**Task instructions**
Output the line that contains "L1_attn_wk: float32 [128, 128]" and each line after it in the listing, exactly as they appear, through the very last line.
== Segment start ==
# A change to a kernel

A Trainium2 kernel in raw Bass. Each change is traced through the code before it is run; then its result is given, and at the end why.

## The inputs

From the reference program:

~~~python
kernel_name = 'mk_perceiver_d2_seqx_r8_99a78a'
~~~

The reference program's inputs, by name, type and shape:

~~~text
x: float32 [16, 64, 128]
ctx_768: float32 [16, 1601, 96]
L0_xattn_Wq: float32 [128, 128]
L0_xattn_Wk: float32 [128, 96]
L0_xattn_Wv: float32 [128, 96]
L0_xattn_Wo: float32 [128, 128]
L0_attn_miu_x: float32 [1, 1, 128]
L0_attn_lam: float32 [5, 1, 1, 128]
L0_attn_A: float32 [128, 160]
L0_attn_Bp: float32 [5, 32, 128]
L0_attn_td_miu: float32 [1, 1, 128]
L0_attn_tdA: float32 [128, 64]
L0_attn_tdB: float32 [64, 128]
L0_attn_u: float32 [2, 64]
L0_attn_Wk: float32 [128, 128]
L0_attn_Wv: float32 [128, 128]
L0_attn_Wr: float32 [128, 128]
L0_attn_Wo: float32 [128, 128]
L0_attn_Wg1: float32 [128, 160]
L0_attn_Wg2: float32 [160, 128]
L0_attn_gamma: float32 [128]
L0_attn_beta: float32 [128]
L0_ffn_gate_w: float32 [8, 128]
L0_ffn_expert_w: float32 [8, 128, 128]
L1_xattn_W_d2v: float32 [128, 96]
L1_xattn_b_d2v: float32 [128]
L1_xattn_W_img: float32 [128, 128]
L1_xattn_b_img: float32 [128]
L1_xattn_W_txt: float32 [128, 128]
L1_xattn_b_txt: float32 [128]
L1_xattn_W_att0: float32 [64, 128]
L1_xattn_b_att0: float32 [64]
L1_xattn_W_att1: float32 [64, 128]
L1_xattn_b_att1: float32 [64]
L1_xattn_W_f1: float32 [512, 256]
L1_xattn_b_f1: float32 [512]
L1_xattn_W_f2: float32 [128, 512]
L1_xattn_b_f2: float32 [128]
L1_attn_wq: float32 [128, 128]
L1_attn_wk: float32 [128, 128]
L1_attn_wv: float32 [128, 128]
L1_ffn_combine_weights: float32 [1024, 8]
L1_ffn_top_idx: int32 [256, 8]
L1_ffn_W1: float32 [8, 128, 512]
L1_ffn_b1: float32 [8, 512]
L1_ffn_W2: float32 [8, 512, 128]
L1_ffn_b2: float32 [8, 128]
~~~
== Segment end ==
**Exercise result**
L1_attn_wk: float32 [128, 128]
L1_attn_wv: float32 [128, 128]
L1_ffn_combine_weights: float32 [1024, 8]
L1_ffn_top_idx: int32 [256, 8]
L1_ffn_W1: float32 [8, 128, 512]
L1_ffn_b1: float32 [8, 512]
L1_ffn_W2: float32 [8, 512, 128]
L1_ffn_b2: float32 [8, 128]
~~~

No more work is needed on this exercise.